NDBL / HECIL

Hybrid Error Correction of Long Reads using Iterative Learning
10 stars 2 forks source link

Parallelization of task #7

Closed arunprasanna83 closed 5 years ago

arunprasanna83 commented 5 years ago

Hi,

Quoting from your article "The current version of HECIL allows decomposition of the workload into independent data-parallel tasks that can be executed simultaneously. A natural extension of the tool will be to implement multi-threading to achieve speedup on traditional machines.".

How do I setup independent data-parallel tasks ? Can you share an example.

Thanks in advance. AP

ochoudhu commented 5 years ago

You can split the file containing long reads into multiple smaller files and run HECIL on each. For example, if you split a file LR.fa into 3 subsets (LR1.fa, LR2.fa, and LR3.fa), you can run the following 3 tasks in parallel:

python HECIL.py -l LR1.fa -s ShortRead.fq -len 202 -o Out1 python HECIL.py -l LR2.fa -s ShortRead.fq -len 202 -o Out2 python HECIL.py -l LR3.fa -s ShortRead.fq -len 202 -o Out3

After the completion of the tasks, you would have to merge the output files.

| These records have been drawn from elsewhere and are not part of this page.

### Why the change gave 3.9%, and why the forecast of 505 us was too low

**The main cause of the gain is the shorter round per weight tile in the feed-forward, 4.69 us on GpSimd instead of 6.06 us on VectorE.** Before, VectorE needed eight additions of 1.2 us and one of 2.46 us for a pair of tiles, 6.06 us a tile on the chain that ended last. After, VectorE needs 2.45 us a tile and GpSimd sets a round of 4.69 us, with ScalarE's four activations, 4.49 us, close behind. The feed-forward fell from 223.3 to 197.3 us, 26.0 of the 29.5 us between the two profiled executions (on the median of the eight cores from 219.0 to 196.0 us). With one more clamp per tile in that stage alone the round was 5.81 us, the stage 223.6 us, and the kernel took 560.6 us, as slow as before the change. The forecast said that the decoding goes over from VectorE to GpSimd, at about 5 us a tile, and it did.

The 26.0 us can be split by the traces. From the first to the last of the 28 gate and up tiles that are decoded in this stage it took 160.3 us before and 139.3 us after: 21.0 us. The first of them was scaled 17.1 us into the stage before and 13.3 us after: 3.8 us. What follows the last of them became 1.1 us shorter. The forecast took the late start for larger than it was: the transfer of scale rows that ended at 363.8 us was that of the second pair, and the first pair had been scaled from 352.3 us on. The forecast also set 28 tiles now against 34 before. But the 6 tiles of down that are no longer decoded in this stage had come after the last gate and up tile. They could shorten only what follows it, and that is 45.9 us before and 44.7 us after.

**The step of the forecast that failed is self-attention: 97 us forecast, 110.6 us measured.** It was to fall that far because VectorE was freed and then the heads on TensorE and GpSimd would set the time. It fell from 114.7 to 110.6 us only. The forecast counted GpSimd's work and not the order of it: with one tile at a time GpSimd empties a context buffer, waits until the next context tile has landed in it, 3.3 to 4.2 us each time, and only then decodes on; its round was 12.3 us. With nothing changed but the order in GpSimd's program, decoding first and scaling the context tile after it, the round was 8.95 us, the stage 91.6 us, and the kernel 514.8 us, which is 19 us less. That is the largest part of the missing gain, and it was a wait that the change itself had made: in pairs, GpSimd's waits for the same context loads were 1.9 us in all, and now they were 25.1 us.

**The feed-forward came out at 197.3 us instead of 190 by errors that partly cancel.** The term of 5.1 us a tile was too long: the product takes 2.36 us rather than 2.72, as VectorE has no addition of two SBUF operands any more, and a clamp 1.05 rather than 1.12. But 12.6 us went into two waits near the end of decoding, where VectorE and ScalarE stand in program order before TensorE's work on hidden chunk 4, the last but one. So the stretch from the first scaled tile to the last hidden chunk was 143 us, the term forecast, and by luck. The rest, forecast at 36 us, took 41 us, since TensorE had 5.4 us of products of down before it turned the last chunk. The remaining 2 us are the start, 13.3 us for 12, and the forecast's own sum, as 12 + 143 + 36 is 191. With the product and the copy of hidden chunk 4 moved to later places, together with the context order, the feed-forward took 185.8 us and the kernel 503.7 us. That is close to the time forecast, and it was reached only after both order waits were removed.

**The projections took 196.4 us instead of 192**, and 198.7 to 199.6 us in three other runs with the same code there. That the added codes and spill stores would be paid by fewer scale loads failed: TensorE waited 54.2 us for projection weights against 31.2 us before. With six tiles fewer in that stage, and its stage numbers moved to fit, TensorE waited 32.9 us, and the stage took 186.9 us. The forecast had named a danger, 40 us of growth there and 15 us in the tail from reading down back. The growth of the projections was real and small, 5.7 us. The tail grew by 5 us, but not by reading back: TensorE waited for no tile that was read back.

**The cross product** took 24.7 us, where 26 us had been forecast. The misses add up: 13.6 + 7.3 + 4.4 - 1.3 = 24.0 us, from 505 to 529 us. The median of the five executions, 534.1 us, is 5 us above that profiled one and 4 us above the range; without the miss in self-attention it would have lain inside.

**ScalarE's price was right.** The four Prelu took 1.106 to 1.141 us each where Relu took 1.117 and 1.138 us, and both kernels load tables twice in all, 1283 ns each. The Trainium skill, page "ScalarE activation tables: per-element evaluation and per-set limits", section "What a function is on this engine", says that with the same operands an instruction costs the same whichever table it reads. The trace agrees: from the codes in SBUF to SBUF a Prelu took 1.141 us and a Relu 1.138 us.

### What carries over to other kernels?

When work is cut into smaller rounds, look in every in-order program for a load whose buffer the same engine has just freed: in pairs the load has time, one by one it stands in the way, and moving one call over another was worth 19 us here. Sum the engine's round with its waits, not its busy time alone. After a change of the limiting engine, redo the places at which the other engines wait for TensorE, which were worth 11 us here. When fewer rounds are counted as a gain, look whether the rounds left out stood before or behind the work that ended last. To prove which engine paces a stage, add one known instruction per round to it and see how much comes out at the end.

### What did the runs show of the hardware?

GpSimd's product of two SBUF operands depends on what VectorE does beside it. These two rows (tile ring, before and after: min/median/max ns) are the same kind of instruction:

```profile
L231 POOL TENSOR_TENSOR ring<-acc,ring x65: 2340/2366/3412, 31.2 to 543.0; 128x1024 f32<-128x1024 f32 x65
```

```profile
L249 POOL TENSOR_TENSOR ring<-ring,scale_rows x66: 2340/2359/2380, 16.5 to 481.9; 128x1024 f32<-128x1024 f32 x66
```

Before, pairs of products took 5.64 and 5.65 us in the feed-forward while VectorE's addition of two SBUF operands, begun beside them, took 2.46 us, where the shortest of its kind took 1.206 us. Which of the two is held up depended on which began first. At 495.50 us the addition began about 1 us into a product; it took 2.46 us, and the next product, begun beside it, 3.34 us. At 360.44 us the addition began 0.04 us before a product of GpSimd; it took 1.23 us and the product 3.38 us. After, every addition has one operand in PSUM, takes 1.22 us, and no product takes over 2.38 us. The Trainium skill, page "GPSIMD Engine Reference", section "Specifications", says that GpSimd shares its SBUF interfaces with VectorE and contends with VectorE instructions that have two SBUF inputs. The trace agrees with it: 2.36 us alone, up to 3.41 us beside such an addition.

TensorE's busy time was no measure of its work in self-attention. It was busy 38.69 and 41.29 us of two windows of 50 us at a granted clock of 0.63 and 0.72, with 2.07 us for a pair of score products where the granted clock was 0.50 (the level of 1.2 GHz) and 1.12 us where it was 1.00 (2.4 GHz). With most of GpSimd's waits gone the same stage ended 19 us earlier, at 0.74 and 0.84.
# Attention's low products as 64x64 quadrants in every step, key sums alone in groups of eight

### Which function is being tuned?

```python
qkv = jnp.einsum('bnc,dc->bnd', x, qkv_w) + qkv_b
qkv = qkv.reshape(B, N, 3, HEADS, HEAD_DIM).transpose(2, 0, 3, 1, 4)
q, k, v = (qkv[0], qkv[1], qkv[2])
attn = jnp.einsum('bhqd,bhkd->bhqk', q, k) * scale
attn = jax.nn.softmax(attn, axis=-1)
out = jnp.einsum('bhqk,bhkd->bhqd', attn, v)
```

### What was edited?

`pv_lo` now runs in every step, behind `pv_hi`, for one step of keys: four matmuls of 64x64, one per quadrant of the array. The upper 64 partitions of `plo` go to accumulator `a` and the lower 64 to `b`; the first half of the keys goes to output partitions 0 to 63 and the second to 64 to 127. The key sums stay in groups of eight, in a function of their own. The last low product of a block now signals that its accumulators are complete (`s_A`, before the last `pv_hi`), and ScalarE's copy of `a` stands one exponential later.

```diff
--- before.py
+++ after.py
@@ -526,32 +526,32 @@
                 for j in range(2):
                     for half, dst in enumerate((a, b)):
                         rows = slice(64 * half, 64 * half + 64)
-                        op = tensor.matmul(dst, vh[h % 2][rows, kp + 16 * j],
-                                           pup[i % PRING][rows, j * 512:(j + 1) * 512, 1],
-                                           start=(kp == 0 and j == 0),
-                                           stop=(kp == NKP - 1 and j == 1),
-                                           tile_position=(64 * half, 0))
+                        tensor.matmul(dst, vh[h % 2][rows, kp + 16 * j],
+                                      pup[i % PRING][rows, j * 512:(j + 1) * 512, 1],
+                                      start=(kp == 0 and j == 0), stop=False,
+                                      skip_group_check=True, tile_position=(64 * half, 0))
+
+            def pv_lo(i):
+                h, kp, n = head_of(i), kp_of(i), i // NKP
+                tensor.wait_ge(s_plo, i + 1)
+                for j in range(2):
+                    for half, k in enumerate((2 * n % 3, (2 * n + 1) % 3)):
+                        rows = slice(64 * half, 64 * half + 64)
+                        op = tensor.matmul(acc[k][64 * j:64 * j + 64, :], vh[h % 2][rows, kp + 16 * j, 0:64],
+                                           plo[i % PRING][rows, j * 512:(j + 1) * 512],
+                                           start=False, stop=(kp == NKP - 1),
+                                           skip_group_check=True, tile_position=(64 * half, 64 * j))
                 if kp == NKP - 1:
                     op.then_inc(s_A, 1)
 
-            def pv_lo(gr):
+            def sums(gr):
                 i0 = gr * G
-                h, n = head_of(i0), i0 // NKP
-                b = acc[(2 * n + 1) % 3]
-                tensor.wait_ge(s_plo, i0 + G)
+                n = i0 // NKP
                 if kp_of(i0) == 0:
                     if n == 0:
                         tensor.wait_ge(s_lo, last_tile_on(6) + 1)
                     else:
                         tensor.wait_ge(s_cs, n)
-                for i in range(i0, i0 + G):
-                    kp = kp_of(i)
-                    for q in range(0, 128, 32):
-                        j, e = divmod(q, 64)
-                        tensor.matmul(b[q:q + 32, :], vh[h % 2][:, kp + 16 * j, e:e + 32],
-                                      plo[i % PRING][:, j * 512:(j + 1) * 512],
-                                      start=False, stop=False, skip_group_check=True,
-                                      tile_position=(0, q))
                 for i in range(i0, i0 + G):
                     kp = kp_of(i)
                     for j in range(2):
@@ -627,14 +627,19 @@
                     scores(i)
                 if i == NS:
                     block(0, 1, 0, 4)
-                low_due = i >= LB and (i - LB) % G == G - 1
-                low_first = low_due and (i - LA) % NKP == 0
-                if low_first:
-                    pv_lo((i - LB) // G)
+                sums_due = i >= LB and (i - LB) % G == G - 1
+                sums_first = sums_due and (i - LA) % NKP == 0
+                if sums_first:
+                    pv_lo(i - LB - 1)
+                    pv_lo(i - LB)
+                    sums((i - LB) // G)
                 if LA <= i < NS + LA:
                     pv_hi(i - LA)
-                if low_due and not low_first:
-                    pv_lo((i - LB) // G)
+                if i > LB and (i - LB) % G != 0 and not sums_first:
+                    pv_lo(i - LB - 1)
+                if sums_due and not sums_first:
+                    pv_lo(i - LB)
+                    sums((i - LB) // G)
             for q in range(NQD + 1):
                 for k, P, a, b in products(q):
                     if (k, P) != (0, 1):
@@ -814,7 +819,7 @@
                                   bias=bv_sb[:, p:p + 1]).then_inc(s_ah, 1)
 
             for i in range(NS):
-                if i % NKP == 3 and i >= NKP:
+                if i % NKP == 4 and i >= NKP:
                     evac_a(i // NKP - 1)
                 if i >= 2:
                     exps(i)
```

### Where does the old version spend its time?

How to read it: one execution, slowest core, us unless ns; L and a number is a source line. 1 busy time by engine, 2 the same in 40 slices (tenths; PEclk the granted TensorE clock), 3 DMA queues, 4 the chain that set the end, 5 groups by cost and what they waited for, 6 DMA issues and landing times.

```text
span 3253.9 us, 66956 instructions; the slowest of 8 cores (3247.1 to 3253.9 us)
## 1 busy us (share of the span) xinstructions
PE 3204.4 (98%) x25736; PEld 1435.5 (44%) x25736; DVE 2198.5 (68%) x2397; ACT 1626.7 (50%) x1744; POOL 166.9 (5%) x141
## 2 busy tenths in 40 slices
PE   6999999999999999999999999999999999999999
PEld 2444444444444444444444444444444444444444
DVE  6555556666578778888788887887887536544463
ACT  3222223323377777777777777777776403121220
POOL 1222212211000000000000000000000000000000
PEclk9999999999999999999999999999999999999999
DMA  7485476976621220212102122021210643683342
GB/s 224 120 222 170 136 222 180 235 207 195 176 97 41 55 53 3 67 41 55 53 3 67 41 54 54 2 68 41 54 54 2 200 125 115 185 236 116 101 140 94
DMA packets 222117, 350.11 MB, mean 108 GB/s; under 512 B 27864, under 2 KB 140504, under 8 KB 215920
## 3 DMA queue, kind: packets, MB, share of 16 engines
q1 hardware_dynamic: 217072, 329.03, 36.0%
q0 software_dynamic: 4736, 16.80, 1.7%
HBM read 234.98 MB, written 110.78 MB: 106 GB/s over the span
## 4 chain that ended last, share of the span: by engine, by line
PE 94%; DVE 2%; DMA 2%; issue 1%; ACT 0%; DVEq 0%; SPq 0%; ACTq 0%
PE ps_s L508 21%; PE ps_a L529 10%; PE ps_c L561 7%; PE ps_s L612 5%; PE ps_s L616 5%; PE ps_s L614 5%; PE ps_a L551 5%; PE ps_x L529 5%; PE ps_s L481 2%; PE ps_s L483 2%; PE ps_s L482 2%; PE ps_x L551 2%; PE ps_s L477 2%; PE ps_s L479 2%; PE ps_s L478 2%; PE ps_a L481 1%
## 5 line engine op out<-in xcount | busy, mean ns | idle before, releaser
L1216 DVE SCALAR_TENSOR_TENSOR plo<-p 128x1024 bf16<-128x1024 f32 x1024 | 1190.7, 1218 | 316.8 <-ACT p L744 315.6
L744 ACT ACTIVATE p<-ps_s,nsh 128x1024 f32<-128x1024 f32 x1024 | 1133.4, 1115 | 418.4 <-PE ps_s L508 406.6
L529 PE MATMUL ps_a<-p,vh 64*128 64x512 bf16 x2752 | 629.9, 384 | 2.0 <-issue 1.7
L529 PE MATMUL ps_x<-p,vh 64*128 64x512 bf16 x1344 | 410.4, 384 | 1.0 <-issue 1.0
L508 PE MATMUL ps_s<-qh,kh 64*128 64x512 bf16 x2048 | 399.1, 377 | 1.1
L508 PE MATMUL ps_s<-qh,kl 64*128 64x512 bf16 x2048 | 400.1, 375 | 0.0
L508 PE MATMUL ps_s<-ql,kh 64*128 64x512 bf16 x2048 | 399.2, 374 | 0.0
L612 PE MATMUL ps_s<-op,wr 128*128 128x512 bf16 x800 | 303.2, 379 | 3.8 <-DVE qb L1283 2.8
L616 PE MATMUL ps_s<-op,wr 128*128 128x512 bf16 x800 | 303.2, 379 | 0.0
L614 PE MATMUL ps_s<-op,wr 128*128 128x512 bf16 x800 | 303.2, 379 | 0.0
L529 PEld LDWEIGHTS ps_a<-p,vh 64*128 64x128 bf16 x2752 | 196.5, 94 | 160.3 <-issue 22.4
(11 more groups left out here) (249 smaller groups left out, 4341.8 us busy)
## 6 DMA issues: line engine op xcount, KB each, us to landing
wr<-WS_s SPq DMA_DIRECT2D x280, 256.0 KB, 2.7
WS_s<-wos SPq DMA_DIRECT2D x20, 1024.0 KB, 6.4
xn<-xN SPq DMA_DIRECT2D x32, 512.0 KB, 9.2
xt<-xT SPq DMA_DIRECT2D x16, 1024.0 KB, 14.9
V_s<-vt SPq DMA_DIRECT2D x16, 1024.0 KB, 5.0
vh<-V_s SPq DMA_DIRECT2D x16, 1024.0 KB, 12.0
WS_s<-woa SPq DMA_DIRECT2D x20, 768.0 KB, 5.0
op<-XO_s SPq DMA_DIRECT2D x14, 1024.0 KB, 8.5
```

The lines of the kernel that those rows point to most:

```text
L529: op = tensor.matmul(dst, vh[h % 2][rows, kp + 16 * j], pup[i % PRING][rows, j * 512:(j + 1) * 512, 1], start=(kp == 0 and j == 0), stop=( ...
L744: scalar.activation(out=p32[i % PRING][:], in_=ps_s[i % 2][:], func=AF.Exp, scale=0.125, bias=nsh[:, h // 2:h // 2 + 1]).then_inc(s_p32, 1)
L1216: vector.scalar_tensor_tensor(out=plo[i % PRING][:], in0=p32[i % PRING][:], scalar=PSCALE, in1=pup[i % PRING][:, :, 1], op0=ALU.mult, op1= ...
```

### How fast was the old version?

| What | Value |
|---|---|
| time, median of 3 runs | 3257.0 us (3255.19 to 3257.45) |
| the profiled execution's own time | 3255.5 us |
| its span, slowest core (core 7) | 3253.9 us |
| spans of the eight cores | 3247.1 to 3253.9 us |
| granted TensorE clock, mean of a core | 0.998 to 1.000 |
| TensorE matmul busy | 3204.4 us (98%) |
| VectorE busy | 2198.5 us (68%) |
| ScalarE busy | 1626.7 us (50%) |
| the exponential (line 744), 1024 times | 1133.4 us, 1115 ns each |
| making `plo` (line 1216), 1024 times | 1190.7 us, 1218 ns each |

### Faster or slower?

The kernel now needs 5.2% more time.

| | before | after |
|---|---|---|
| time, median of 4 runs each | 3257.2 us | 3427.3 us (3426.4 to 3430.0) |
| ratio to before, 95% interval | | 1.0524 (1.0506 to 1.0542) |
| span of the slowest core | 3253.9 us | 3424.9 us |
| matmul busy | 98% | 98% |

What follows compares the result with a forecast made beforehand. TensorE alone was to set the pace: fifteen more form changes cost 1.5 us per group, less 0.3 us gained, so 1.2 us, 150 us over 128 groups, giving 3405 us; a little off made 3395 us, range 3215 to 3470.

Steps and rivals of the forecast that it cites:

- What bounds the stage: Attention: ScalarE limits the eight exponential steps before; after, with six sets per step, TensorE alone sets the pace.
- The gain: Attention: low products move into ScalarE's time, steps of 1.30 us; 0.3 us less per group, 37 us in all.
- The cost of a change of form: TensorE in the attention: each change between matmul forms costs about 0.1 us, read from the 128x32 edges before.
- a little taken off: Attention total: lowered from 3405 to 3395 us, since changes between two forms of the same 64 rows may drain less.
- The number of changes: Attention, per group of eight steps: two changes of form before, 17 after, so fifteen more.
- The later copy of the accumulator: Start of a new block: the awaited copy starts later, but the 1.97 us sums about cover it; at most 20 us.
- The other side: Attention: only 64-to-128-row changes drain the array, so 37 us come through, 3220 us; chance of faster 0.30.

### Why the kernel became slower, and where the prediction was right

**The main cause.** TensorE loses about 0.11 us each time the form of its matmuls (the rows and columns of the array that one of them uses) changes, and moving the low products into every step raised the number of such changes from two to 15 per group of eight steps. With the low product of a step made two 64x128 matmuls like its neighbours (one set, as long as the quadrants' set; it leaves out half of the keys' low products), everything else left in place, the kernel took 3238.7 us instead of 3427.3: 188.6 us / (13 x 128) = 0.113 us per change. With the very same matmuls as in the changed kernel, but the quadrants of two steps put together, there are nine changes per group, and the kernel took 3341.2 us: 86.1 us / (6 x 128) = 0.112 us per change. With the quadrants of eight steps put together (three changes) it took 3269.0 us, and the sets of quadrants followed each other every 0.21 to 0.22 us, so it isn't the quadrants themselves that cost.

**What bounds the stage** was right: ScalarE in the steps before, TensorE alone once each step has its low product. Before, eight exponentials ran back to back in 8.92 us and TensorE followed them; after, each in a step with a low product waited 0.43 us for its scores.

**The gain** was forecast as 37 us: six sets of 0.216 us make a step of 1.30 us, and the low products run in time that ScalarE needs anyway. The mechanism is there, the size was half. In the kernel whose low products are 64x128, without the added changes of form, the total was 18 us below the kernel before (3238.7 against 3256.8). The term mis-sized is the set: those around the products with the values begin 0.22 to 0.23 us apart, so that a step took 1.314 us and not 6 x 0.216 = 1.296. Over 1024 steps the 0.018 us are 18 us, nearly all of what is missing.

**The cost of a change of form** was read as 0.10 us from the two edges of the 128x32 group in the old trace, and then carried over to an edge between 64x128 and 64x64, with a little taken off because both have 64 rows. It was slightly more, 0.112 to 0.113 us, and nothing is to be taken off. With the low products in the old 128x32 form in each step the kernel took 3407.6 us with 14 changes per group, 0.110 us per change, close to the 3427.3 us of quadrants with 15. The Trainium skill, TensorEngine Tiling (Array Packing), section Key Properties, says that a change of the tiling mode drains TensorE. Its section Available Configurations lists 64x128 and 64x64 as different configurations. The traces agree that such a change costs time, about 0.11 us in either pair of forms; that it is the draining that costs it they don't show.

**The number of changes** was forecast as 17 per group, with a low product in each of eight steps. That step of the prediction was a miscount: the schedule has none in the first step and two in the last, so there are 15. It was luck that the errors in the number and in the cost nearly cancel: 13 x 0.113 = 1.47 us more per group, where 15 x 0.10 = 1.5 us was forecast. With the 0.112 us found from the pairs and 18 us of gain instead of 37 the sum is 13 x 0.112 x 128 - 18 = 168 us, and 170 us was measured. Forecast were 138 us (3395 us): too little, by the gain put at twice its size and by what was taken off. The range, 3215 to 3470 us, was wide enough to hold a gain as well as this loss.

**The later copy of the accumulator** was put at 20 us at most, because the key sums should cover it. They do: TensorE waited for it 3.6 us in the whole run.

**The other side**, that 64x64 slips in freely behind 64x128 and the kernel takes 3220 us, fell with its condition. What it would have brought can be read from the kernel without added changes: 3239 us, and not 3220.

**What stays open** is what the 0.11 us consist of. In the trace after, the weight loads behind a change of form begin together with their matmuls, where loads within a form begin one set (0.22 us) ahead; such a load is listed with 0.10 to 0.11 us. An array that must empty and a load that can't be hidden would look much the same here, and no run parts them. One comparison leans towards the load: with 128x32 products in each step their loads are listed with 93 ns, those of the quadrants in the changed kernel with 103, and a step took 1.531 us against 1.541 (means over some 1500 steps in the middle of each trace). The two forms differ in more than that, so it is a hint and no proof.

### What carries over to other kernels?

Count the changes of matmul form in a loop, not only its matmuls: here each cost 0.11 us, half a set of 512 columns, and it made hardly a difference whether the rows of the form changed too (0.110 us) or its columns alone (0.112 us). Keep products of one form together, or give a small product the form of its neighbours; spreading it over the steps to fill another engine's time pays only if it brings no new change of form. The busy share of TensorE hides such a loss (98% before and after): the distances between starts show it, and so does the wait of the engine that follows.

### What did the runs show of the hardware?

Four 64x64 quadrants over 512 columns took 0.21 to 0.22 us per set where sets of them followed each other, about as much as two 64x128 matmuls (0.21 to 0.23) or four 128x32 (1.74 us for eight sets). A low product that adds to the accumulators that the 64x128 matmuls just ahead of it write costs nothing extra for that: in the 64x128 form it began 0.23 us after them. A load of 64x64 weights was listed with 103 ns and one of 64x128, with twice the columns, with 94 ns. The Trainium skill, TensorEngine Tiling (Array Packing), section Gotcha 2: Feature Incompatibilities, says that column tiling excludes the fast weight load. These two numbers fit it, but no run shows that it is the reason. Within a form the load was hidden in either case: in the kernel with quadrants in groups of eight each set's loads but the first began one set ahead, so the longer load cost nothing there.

apn83 commented 5 years ago

You can split the file containing long reads into multiple smaller files and run HECIL on each. For example, if you split a file LR.fa into 3 subsets (LR1.fa, LR2.fa, and LR3.fa), you can run the following 3 tasks in parallel:

python HECIL.py -l LR1.fa -s ShortRead.fq -len 202 -o Out1 python HECIL.py -l LR2.fa -s ShortRead.fq -len 202 -o Out2 python HECIL.py -l LR3.fa -s ShortRead.fq -len 202 -o Out3

After the completion of the tasks, you would have to merge the output files.

I am not sure, it is possible without modifying the 'Align_Corr.sh'. In its present form it does ./bwa mem -t 12 $1 $2 > Out.sam 2>stdout.txt. When I split the long reads and run multiple instances, it keeps overwriting the alignment over and again and the jobs keep failing. I guess, it has to be modified to ./bwa mem -t 12 $1 $2 >> Out.sam 2>stdout.txt to append it and run ? Am I right ?

ochoudhu commented 5 years ago

If you append the SAM files, you may end up with a single Pileup file, which you would need to split again. In that case, you can run the script Correction.py for each Pileup subset. Otherwise, you could rename (using command line arguments) the intermediate files generated by Align_Corr.sh.